Лиса цѣлый часъ ждалъ и сильно безпокоился; конечно, онъ принесъ вѣсти о Джіорджіо. Сильвіо хотѣлось скорѣе бѣжать къ нему, но благоразуміе требовало другаго. Надо прежде поздороваться съ дамами и удалить любопытныхъ.
Устроить послѣднее было трудно, но профессоръ справился съ этимъ. Онъ услалъ Пантамо и Чеккино въ два разные конца города за какими-то пустяками, оставивъ Джіованни въ кухнѣ за очагомъ, а Амборджіо и Аннету въ столовой за приготовленіями къ ужину. Пожимая руку графини, Сильвіо, какъ и ожидалъ этого, прочелъ въ ея глазахъ, что она все знаетъ. Дѣвочка смотрѣло на Сильвіо невинно и восторженно, тѣмъ взглядомъ, отъ которыхъ (по мнѣнію Сильвіо и другихъ) вспыхиваютъ любовные пожары. Онъ извинился, что оставитъ ихъ на минуту, и поспѣшилъ къ себѣ.
Но на порогѣ онъ остановился. Неужели тамъ этотъ страшный человѣкъ, чья голова уже двѣнадцать лѣтъ какъ оцѣнена?

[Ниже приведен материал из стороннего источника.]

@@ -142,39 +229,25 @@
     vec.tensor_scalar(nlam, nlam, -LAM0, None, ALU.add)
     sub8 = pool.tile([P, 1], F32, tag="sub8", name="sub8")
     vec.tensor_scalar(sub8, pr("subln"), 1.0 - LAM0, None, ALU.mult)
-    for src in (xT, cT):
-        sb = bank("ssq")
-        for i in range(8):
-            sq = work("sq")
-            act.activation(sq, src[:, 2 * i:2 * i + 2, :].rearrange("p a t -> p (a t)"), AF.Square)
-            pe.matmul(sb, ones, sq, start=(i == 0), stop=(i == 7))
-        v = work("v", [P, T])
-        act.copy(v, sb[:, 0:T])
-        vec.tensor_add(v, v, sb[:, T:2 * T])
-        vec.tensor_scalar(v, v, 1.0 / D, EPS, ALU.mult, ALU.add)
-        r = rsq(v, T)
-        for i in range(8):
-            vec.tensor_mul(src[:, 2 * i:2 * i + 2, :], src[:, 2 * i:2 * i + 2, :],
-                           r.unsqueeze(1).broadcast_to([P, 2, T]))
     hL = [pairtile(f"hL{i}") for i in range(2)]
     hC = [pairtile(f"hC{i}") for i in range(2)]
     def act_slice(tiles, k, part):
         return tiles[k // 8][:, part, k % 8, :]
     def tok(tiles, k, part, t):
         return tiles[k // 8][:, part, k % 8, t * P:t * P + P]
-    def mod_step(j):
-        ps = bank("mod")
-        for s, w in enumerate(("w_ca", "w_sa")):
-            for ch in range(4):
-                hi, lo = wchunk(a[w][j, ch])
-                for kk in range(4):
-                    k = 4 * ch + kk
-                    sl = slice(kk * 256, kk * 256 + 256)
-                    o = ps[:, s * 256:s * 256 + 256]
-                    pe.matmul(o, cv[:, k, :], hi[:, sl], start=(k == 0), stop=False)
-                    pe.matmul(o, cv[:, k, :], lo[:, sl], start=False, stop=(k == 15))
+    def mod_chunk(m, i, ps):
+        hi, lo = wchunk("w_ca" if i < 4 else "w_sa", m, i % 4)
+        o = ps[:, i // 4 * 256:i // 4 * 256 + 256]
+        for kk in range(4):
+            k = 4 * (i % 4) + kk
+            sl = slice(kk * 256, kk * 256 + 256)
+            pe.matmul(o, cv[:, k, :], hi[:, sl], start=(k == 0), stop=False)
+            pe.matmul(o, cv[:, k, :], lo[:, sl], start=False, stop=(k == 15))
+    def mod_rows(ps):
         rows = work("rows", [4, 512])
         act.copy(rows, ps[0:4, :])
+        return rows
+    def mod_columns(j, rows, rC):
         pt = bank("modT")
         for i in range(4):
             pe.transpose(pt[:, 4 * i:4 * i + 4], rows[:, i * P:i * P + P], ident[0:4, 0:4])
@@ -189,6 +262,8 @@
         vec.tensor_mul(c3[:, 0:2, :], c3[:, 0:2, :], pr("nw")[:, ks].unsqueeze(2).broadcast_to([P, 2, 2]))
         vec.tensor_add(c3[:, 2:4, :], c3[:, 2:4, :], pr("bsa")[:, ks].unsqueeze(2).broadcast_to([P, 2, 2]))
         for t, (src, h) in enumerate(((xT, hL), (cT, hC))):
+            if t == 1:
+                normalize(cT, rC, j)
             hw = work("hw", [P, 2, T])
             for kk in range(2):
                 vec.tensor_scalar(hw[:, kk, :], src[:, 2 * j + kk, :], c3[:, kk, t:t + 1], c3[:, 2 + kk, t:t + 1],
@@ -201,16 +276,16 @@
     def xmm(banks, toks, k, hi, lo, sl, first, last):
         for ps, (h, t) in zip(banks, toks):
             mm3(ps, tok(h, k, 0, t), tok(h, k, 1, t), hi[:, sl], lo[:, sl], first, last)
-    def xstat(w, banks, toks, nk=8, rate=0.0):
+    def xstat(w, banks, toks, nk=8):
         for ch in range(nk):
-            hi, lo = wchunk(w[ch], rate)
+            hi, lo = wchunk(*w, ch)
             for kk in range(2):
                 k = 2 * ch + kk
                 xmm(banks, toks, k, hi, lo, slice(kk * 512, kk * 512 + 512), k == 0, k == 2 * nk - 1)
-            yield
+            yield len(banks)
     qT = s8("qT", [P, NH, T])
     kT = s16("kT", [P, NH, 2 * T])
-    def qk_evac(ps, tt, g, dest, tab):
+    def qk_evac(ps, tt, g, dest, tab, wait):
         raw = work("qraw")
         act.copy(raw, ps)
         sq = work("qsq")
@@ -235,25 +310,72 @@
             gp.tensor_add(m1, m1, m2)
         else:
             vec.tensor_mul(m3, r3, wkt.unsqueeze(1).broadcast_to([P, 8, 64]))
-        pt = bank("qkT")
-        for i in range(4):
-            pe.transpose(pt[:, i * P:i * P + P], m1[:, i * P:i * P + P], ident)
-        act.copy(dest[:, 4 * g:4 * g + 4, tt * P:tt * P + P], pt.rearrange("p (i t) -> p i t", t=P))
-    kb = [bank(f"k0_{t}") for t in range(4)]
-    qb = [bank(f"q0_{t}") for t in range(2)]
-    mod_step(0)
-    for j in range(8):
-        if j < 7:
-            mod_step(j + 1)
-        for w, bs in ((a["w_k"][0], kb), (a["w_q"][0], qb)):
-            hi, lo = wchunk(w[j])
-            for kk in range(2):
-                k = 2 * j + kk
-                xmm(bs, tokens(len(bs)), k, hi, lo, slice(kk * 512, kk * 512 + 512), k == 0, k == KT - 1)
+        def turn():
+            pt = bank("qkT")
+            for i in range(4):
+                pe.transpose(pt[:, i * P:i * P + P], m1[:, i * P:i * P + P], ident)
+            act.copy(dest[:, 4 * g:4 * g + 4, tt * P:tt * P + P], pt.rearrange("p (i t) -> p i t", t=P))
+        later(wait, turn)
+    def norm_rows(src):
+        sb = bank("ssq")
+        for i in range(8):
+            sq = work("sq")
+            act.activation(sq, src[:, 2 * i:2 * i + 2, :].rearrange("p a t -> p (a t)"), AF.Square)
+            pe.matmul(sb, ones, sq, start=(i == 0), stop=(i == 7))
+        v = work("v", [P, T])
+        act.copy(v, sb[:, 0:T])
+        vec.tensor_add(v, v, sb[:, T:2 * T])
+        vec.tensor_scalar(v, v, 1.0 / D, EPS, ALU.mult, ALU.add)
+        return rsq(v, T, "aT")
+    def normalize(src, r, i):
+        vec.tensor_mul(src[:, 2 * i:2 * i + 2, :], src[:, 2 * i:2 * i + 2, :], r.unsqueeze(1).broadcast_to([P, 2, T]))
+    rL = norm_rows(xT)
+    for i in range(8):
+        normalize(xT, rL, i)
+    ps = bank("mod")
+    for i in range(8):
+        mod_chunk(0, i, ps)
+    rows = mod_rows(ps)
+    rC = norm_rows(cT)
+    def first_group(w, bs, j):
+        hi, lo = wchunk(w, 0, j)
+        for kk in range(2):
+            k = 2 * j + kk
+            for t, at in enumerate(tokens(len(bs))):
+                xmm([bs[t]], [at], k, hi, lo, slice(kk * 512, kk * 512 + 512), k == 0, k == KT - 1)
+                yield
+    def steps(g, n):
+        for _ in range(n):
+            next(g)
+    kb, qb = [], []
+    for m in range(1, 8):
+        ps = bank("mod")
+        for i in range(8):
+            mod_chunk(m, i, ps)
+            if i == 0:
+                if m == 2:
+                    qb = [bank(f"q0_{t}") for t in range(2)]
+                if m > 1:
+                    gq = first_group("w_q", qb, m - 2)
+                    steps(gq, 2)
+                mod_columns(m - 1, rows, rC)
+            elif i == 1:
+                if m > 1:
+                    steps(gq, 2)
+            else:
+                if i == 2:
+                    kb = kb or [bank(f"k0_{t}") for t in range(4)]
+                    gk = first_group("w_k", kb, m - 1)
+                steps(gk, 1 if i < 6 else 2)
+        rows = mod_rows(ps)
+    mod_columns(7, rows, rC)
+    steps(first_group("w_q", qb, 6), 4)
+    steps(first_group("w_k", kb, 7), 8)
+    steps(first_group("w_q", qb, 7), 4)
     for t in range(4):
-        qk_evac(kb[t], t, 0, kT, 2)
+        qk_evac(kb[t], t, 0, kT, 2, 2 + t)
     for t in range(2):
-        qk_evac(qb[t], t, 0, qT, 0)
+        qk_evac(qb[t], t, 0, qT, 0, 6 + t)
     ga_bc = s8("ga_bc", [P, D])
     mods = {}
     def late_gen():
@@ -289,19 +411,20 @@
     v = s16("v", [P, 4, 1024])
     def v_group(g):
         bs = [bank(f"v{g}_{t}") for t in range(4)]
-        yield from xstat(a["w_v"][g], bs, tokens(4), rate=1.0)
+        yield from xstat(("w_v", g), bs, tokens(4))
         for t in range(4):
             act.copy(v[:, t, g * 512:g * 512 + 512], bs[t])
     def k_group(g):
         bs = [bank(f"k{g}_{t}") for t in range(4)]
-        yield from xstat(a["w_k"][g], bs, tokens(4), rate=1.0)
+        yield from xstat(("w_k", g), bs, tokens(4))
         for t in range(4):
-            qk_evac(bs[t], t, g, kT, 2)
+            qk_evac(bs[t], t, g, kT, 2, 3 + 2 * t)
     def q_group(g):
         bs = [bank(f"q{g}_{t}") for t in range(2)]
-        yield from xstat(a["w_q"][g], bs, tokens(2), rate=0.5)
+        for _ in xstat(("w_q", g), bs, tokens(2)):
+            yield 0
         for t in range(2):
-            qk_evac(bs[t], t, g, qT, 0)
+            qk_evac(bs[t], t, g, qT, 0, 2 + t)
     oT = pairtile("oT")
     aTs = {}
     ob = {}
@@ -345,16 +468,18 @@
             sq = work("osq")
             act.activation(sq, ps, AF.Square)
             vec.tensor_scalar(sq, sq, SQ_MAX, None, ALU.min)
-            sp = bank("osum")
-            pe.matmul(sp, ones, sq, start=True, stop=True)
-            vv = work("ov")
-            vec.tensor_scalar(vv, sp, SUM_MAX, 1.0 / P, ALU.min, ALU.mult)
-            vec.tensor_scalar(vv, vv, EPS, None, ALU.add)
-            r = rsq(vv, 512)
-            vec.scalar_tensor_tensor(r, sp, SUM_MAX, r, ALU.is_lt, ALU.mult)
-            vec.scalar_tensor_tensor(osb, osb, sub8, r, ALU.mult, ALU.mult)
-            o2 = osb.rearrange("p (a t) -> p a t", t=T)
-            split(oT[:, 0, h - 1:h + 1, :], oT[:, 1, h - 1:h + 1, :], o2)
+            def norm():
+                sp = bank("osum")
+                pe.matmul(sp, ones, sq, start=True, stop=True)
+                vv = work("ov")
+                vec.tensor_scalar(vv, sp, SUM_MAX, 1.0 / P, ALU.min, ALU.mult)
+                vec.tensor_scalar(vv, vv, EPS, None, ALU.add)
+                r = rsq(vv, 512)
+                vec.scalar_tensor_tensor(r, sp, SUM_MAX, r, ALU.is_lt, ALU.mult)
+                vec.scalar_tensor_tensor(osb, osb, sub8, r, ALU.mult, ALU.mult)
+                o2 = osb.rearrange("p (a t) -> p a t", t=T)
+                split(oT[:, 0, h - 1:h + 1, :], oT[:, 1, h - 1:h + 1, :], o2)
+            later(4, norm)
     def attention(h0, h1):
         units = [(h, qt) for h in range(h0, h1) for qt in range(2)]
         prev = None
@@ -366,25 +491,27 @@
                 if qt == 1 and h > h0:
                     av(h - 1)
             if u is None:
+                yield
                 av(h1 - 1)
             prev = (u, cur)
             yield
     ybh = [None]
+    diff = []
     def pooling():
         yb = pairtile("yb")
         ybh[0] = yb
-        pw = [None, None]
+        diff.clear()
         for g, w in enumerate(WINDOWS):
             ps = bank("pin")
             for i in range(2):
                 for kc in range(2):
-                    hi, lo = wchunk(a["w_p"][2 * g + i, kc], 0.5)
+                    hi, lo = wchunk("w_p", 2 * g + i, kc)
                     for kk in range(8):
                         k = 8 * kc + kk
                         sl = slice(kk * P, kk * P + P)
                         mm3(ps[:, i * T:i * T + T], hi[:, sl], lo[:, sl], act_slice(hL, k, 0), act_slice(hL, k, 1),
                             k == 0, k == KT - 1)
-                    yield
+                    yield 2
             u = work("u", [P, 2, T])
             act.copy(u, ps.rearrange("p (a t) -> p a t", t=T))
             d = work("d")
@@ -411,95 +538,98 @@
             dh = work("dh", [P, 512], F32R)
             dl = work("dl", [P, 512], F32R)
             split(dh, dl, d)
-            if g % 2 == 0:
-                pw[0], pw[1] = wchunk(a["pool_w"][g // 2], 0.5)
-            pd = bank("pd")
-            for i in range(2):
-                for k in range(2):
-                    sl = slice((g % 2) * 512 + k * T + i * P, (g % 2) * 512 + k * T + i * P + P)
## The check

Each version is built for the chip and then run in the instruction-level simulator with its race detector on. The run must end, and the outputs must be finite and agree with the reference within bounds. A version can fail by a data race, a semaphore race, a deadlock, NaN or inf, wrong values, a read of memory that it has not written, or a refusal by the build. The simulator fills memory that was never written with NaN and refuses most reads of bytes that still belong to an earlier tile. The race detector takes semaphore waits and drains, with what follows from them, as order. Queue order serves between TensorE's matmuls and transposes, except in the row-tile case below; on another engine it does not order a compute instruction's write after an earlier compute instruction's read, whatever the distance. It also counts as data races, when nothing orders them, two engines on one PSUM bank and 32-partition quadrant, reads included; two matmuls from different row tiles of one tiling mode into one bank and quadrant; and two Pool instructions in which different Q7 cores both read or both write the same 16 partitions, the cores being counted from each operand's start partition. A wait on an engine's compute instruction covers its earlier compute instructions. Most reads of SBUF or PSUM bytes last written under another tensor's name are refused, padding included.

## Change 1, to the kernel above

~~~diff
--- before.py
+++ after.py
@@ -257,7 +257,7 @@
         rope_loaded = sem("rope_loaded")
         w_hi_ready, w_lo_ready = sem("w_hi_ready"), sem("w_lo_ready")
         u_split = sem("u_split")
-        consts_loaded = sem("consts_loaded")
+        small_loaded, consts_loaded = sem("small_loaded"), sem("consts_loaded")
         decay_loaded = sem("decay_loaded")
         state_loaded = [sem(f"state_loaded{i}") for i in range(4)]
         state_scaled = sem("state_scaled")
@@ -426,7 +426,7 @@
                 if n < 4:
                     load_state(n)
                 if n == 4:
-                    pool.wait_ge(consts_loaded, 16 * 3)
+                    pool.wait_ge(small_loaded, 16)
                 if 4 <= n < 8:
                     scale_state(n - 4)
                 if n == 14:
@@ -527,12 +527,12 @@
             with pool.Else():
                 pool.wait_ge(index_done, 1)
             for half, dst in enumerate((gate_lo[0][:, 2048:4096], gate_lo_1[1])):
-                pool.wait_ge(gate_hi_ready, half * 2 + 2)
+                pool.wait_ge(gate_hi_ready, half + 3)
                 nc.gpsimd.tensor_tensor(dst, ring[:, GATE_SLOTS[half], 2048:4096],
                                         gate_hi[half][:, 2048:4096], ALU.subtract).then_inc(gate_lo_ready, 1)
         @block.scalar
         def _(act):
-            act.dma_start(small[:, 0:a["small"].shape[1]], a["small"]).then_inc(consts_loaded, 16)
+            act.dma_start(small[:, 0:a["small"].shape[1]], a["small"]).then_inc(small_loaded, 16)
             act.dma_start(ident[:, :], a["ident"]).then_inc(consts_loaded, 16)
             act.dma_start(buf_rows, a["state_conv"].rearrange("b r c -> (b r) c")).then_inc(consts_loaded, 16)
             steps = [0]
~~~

Сильвіо еще сомнѣвался и, прежде чѣмъ взялся за ключъ, посмотрѣлъ въ замочную щель, точно ли человѣкъ, который позволилъ себя запереть, отдавъ себя въ руки незнакомца, былъ Лиса?
-- Онъ!
Онъ стоялъ у стола, на который положилъ изорванную книжку, смотрѣлъ на дверь и держалъ въ рукѣ пистолетъ.
-- Другъ!-- сказалъ за дверью Сильвіо, затѣмъ отворилъ ее и подалъ руку другу своего дѣтства.
-- Ты не перемѣнился, -- сказалъ бандитъ, держа за руку Сильвіо.-- Я слышалъ, ты начитался книжекъ и тебя, сдѣлали профессоромъ. Узналъ я и порадовался. Но знай, что найти тебя такимъ же, какимъ ты былъ прежде, мнѣ еще пріятнѣе.
Сильвіо не находилъ словъ. Онъ смотрѣлъ на старина, отыскивая въ этомъ исхудаломъ лицѣ, скрытомъ на сѣдой, косматой бородою, черты знаменитаго бандита, на которымъ двѣнадцать лѣтъ охотилась юстиція.
-- Что смотришь?-- угадывая его мысль сказалъ бандитъ. Ты смотришь и думаешь: "вотъ онъ, страшный человѣкъ!"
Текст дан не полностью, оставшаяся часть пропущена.